Within hours Apple's Eddy Cue - he of the rather embarrassing dad-dancing sequence at the launch of Apple Music - had reversed the policy. And even more surprisingly, this executive at a company which has until recently been very shy about using social media took to Twitter to do it.
"#AppleMusic will pay artist for streaming, even during customer's free trial period" said @cue in only the 81st Tweet he had ever sent.(Presumably more than one artist will benefit.) Warming to his theme he fired out his 82nd: "We hear you @taylorswift13 and indie artists. Love, Apple".
Now, cynics may say that Apple listened to Taylor Swift, after ignoring the plight of thousands of those indie artists. They had been making a fuss ever since it emerged that during the three-month free trial period of Apple Music they would get nothing.
For Ms Swift - as she acknowledged in her Tumblr post - this was going to be only a minor inconvenience. But for less well-known artists and their labels, there was the prospect of all their revenue just drying up quite suddenly on 30 June when Apple Music launches. After all, 800 million people have iTunes accounts and must be quite likely to at least try this new service for three months - and while they do, they are unlikely to spend much on downloads or other ways of consuming music.
At least one boss of an independent record label was grateful for the superstar's intervention. He's still in the middle of complex negotiations with Apple so didn't want to go on the record but he said of Taylor Swift "she's a very smart cookie. There was a huge worldwide unhappiness and she picked a very effective moment to speak". He still thought there was plenty of detail to be sorted out with Apple but said "they blinked".
The question is why they did that. Sure, the money that will now be paid out to artists over the next three months will hardly be more than a rounding error, so this is not a costly u-turn. But it is still unusual for the company to back down in negotiations with much weaker parties.
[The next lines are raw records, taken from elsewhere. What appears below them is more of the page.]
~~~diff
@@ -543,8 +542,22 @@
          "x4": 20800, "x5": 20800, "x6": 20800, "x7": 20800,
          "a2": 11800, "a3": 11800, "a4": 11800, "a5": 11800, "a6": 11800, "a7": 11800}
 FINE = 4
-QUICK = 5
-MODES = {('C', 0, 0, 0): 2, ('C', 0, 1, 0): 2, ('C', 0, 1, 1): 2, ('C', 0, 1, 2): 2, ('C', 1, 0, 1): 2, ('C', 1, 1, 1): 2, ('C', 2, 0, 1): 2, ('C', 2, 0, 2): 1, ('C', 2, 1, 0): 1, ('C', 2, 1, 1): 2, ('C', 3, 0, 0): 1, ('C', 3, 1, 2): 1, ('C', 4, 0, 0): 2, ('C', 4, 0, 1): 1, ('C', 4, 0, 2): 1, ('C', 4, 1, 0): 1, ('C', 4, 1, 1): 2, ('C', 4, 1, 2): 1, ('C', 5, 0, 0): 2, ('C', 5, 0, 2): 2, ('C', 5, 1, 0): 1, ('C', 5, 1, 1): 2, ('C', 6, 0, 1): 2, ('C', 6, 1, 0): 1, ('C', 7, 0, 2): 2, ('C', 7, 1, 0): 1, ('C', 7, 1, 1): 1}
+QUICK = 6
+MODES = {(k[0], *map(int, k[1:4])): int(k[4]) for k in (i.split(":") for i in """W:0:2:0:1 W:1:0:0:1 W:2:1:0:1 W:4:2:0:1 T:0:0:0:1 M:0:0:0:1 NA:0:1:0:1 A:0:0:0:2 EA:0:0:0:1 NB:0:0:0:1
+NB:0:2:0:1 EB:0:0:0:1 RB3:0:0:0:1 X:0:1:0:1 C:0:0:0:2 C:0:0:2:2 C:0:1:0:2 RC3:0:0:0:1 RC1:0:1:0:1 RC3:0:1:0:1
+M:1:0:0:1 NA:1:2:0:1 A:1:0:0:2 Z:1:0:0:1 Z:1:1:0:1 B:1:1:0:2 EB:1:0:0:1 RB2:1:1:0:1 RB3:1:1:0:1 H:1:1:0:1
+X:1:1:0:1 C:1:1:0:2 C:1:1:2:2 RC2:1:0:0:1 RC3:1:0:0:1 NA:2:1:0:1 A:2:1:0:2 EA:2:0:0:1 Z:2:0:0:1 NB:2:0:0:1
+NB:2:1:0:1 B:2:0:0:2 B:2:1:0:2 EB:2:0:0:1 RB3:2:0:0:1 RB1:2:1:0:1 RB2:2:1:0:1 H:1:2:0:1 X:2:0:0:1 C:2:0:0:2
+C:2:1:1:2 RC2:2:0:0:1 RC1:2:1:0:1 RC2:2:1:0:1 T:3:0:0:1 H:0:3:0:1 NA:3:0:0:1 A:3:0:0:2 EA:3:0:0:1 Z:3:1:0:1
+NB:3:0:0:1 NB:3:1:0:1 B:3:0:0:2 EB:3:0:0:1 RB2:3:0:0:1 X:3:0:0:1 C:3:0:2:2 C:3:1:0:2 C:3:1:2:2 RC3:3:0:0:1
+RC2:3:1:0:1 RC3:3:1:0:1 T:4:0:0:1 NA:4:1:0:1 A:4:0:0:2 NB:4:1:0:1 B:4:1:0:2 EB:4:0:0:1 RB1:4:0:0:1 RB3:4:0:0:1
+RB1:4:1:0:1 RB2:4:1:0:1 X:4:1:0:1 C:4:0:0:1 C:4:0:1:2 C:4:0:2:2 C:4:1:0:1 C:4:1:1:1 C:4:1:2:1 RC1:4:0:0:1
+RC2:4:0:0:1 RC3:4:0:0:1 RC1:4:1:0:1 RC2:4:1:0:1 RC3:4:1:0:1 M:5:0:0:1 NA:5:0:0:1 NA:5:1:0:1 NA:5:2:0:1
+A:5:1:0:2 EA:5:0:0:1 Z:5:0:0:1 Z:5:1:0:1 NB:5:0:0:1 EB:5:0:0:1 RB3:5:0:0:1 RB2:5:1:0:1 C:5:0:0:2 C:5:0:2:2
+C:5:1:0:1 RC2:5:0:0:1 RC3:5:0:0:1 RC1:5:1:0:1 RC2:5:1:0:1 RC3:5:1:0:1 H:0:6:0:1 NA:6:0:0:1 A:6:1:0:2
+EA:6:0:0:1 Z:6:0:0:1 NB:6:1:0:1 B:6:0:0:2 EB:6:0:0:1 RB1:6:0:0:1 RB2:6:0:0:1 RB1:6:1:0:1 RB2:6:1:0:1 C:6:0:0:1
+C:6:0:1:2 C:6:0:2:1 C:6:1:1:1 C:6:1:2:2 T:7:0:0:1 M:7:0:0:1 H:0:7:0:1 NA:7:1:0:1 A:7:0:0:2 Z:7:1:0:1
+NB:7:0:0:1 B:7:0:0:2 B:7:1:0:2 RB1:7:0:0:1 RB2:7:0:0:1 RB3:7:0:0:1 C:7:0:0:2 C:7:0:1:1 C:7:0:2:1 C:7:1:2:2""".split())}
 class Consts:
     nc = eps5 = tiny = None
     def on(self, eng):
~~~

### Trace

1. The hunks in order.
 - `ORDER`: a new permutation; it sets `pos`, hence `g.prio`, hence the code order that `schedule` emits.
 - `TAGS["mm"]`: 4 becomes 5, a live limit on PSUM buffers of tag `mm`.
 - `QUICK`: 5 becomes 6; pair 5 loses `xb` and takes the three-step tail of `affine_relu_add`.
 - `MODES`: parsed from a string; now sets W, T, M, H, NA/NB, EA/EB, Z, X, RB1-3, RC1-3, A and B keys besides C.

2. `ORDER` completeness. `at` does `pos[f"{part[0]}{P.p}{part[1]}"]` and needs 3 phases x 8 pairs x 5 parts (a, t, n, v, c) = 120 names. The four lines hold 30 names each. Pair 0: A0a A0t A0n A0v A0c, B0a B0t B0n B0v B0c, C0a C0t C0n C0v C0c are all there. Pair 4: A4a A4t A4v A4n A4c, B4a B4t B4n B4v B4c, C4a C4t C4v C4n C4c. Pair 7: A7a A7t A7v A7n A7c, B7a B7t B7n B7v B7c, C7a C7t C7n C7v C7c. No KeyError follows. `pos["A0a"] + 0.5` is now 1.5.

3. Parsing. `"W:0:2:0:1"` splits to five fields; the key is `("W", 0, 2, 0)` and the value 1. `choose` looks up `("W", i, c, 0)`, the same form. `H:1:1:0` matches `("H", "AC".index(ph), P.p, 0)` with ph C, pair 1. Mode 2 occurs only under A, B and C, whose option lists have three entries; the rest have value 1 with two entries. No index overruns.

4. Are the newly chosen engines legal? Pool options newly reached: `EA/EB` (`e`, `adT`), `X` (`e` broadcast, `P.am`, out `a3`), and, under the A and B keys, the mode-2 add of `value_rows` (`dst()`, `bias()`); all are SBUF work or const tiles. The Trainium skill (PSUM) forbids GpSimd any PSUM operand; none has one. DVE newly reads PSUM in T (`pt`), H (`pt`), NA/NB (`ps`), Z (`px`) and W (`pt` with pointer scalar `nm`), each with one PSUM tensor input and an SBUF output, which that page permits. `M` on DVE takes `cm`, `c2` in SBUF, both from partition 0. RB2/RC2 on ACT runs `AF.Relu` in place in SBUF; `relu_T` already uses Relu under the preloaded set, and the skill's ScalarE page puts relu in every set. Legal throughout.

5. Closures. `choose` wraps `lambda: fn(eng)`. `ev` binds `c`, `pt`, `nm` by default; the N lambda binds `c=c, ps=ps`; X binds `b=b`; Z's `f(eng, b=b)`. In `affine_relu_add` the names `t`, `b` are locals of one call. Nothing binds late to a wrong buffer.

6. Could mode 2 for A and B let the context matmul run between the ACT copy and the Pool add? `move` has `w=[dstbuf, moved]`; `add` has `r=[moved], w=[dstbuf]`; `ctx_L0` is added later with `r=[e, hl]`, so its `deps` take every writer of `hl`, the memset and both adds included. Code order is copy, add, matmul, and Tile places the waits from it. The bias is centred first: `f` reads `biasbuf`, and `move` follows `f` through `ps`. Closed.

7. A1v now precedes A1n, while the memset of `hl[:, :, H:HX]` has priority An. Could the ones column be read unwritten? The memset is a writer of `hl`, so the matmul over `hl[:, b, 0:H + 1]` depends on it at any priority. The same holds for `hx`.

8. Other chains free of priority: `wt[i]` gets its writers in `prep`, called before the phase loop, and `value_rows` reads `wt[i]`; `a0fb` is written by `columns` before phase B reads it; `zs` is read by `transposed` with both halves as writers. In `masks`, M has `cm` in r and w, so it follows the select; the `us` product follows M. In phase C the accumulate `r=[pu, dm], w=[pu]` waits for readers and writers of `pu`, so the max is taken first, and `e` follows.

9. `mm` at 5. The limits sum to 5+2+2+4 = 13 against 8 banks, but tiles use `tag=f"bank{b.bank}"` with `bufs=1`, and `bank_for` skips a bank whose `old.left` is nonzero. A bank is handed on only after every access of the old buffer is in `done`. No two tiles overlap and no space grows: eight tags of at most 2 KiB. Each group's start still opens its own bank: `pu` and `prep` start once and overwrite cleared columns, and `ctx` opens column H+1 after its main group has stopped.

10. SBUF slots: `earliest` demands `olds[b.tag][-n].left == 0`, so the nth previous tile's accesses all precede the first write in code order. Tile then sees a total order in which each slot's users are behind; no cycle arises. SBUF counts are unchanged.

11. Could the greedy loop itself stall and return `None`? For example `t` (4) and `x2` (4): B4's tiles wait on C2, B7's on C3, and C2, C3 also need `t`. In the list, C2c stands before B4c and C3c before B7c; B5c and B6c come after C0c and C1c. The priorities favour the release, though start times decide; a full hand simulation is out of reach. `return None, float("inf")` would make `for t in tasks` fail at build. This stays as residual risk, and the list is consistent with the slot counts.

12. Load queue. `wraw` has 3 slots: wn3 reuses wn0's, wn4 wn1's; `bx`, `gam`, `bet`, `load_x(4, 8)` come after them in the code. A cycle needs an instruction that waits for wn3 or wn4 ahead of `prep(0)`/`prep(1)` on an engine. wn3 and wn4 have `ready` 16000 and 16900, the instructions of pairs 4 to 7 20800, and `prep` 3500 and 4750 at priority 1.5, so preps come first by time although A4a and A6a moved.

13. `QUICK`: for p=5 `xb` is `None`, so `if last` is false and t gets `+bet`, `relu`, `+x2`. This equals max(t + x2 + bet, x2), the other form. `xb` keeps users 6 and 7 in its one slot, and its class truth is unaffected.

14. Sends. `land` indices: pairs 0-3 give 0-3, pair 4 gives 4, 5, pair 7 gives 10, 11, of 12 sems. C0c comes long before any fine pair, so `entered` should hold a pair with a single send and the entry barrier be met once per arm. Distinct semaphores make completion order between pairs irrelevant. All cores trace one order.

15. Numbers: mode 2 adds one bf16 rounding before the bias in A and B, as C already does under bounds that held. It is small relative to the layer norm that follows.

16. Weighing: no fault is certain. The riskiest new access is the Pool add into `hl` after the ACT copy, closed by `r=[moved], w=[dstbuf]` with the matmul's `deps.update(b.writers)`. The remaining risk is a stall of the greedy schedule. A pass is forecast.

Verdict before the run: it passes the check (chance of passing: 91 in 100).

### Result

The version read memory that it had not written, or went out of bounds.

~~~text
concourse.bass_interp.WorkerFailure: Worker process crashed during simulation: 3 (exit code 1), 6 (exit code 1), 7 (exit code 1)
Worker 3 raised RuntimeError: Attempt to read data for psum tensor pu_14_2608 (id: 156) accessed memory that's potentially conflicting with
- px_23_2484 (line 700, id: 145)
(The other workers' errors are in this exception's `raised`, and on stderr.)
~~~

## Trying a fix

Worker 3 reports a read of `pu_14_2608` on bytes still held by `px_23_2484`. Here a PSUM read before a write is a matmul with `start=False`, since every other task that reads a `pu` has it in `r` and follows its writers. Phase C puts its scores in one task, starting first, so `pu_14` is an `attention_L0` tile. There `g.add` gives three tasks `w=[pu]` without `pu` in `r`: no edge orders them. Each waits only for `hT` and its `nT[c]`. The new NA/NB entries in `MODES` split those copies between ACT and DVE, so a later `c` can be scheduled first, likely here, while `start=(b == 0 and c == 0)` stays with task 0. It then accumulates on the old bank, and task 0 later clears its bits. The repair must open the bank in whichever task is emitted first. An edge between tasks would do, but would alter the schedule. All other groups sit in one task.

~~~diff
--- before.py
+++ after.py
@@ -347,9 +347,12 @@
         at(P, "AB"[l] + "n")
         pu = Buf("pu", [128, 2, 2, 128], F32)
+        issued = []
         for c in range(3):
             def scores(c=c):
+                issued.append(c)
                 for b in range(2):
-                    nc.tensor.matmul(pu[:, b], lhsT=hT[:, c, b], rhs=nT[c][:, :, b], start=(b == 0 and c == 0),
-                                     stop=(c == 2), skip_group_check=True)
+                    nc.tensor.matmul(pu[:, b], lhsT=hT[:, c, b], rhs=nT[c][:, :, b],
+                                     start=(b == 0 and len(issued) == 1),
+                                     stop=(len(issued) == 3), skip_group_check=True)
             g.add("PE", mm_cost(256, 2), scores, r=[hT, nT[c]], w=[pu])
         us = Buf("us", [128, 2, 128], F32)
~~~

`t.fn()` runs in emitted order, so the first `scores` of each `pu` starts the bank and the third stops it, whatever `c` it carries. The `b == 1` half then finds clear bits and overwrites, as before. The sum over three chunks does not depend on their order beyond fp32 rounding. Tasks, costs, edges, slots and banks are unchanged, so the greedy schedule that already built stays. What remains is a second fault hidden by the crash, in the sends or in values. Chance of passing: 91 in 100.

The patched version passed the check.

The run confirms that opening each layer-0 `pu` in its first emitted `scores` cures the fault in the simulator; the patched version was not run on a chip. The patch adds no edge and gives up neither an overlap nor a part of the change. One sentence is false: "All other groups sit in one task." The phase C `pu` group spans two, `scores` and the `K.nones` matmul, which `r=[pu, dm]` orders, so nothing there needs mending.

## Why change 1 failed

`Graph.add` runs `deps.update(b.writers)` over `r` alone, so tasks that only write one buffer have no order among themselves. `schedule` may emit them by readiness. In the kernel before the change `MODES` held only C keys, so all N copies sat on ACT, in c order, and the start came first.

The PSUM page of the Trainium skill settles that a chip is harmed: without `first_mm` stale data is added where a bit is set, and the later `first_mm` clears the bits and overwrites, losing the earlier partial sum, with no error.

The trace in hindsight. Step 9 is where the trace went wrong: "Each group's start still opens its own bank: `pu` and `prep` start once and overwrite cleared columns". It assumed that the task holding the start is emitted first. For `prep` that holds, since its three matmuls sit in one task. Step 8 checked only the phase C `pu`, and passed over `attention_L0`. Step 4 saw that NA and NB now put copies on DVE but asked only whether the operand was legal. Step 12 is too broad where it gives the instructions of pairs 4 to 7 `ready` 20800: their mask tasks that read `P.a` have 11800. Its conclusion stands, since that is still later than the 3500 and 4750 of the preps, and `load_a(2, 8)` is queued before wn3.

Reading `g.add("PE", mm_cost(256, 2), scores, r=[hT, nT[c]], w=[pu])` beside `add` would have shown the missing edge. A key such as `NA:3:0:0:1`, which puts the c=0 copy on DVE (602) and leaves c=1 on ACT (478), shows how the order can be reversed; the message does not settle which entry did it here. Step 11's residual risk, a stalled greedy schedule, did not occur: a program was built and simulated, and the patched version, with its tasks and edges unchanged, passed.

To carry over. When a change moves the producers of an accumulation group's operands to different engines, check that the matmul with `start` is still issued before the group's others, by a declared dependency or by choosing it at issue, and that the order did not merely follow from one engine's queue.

Perhaps the veteran music producer Jimmy Iovine and Dr Dre, inside Apple since their Beats business was purchased, are making their voices heard on behalf of artists. Or maybe Apple has realised it's found a way of wrong-footing the current leader in the music streaming market.
Spotify has also had its problems with a number of artists over what it pays out for every stream, and Taylor Swift has been among the fiercest critics, keeping all of her music off the service. If Apple can now boast that it will be the place to stream Bad Blood and other hits you can't get on a certain Swedish service, then an embarrassing climb-down may turn into a brilliant coup.